Скрябин казался совершенно поникшим, и атмосфера в салоне его была мрачной, приглушенной.
— Что с вами, Александр Николаевич, — говорил Леонтий Михайлович. — Вы нездоровы?
— Нет, — отвечал Скрябин, — а вас что-то давно у нас не было… Тася, Леонтий Михайлович пришел, дай нам чаю… Вот времена, чаю хорошего не достать… Все дурно… Вот и с войны дурные вести… Доктор говорит, что война продолжится еще не меньше года, а может быть, и дольше… Ведь это ужас… Что мне тогда делать… Притом, я в самом деле начинаю волноваться… Вы читали газеты?
— Что бы ни случилось, — сказал Леонтий Михайлович, — Россия будет… А вы русский композитор.
— Да, да, — сказал Скрябин. — Вы знаете, у меня отец скончался, — прибавил он после паузы.
— Как, — сказал Леонтий Михайлович, — где?
— Он еще до Рождества скончался, — сказал Скрябин. — Я по этому поводу несколько расстроен. Хотя у меня, вы знаете, с отцом не было тесных отношений… Как раз последнее время, впрочем, мы больше научились понимать друг друга… Вы его помните?
— Так, мельком, — сказал Леонтий Михайлович.
— Он, кажется, приходил с визитом… И с ним была женщина.

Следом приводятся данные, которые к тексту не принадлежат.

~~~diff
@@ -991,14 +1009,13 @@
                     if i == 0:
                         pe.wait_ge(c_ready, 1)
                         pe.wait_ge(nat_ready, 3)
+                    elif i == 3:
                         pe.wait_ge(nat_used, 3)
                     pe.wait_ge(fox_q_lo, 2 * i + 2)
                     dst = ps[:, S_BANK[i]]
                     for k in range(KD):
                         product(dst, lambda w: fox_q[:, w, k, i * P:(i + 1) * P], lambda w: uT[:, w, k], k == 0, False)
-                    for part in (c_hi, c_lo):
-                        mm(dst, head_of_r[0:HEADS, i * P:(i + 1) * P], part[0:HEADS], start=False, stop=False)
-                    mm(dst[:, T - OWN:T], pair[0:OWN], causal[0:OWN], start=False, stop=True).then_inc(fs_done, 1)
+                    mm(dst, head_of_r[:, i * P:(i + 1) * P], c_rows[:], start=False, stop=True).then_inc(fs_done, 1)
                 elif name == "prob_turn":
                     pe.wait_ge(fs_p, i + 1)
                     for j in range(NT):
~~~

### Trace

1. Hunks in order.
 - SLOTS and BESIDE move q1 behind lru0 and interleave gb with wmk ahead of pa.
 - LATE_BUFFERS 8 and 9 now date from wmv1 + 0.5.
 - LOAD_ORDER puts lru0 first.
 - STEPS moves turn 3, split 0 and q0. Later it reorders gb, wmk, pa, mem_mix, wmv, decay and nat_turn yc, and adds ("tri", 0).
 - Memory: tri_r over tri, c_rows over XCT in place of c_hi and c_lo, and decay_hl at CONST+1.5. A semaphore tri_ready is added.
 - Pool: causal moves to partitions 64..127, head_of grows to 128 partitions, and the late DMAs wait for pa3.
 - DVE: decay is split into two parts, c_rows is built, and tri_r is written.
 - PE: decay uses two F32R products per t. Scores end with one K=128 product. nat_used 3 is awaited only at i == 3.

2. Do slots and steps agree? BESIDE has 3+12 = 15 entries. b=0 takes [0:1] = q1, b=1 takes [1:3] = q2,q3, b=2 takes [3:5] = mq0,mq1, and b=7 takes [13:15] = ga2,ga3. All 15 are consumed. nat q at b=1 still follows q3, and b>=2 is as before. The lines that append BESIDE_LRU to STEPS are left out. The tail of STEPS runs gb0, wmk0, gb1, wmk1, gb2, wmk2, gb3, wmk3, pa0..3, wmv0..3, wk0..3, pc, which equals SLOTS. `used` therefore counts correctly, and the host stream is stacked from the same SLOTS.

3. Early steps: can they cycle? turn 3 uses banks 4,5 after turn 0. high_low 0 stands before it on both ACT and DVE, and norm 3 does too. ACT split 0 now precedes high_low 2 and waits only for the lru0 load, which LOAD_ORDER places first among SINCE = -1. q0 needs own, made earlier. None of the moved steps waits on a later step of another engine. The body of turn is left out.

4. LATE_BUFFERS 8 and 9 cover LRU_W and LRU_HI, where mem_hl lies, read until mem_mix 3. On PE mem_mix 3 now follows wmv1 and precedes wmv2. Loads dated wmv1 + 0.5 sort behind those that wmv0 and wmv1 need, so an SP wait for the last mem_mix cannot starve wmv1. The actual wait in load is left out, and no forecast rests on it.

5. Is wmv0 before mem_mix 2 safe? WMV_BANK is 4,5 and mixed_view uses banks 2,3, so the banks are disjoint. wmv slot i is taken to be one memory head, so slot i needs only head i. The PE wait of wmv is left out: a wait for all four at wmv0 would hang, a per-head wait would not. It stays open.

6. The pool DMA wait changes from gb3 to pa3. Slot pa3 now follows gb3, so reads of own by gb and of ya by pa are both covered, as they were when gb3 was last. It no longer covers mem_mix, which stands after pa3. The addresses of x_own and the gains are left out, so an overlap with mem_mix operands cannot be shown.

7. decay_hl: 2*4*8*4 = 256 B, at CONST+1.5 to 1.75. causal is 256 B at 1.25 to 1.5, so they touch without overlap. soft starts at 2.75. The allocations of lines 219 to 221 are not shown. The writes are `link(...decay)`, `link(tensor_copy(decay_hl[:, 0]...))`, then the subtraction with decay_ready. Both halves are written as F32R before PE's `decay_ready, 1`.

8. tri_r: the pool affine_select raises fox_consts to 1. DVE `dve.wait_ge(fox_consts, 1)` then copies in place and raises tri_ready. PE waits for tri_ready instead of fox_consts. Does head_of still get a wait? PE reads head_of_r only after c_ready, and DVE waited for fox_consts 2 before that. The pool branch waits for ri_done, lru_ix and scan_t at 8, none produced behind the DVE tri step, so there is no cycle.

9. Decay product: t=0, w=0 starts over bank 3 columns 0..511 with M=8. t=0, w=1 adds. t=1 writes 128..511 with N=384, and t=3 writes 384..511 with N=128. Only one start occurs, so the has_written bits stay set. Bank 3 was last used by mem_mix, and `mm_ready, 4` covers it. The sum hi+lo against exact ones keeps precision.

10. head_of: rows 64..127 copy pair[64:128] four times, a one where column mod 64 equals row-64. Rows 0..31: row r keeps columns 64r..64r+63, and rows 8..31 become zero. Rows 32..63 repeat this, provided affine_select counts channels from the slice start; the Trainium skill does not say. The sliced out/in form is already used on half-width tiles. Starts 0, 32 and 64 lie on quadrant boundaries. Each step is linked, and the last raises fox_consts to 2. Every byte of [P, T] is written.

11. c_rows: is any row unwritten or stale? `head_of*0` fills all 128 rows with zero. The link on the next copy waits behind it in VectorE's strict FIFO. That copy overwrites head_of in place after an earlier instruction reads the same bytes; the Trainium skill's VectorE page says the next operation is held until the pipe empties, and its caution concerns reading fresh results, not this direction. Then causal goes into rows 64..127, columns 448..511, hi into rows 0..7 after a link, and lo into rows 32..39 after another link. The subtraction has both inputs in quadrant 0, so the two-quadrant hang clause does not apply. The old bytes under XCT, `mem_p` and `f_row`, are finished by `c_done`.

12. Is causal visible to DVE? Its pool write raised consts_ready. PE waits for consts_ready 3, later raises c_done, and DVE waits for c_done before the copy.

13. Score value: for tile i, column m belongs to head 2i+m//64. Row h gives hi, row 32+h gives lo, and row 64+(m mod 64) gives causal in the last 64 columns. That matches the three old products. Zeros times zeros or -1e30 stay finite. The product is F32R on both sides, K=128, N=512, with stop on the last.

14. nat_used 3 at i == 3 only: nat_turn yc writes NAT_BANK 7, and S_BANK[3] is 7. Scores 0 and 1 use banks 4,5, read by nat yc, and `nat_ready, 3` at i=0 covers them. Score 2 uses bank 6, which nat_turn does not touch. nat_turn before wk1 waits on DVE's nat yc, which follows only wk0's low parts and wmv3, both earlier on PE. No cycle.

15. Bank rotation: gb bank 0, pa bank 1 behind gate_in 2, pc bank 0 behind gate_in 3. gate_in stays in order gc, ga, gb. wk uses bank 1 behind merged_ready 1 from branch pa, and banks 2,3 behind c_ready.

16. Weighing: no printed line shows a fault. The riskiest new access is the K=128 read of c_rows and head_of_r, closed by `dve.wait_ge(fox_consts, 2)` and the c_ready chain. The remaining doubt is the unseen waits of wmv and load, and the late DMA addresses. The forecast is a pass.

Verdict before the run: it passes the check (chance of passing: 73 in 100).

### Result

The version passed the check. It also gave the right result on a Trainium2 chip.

— Это моя мачеха, — сказал Скрябин, чему-то печально улыбнувшись. — Вы не находите, что она похожа на Татьяну Федоровну… У нас с отцом ведь был к женщинам общий вкус, — сказал он, понизив голос, — но в остальном… Он ведь очень далек был от искусства, вообще от моих планов… Мать у меня была пианисткой, говорят, замечательной… Я ее не помню, только по фотографиям…
Вечером, когда все постоянные члены салона были в сборе, много говорили о питерских сплетнях.
— Я слышал, что раскрыта измена в генеральном штабе, — сказал Подгаецкий, — и изменники связаны с Распутиным.
Скрябина передернуло.
— Ведь если бы он действительно был мистиком, — сказал Скрябин, — если бы он чувствовал что- нибудь, этот Распутин, это было бы тогда ничего… Это был бы тогда все-таки какой-то экстаз.
— Может быть, он и есть действительно мистик, — сказала княгиня Гагарина. — Ведь про него определенно говорят, что у него необыкновенный взор, что он прямо гипнотизирует.
— Какой там взор, полноте, — запротестовала Татьяна Федоровна. — Отвратительный грязный мужик, действующий на самые низкие инстинкты, вот и все… При чем тут мистика? Я не понимаю, Саша, как ты можешь защищать?
— Я вовсе не защищаю, — говорил Скрябин, — для меня только важно, что есть какое-то устремление к мистическому, какая-то жажда чудесного, но эта жажда направлена по совершенно ложному пути.
— Просто плут, шпион немецкий, — решительно сказал доктор.
Было уже совсем поздно. Гости разошлись, не было Татьяны Федоровны, которая ушла спать. Скрябин и Леонтий Михайлович играли в шахматы.
— Я пойду, — сказал Леонтий Михайлович, окончив партию.
— Я вам хочу показать кое-что, — сказал Скрябин, — если вы не торопитесь… Вот сочинил вдруг Прелюдию…
Вошли в темный кабинет, сохранивший следы брошенной работы. Была очень яркая лунная ночь, Скрябин сел к роялю.
— Что это такое, — шепотом спросил он, играя, и, не дожидаясь ответа, таинственно продолжал, — это смерть… Это смерть, как явление женственное, которое приводит к воссоединению… Смерть и любовь… Смерть — это, как я называю в 'Предварительном действии', Сестра… В ней уже не должно быть элемента страха перед ней. Это высшая примиренность, белое звучание. — Он играл некоторое время молча, а потом, словно сам потрясенный своим творением, сказал таинственно: — Здесь бездна…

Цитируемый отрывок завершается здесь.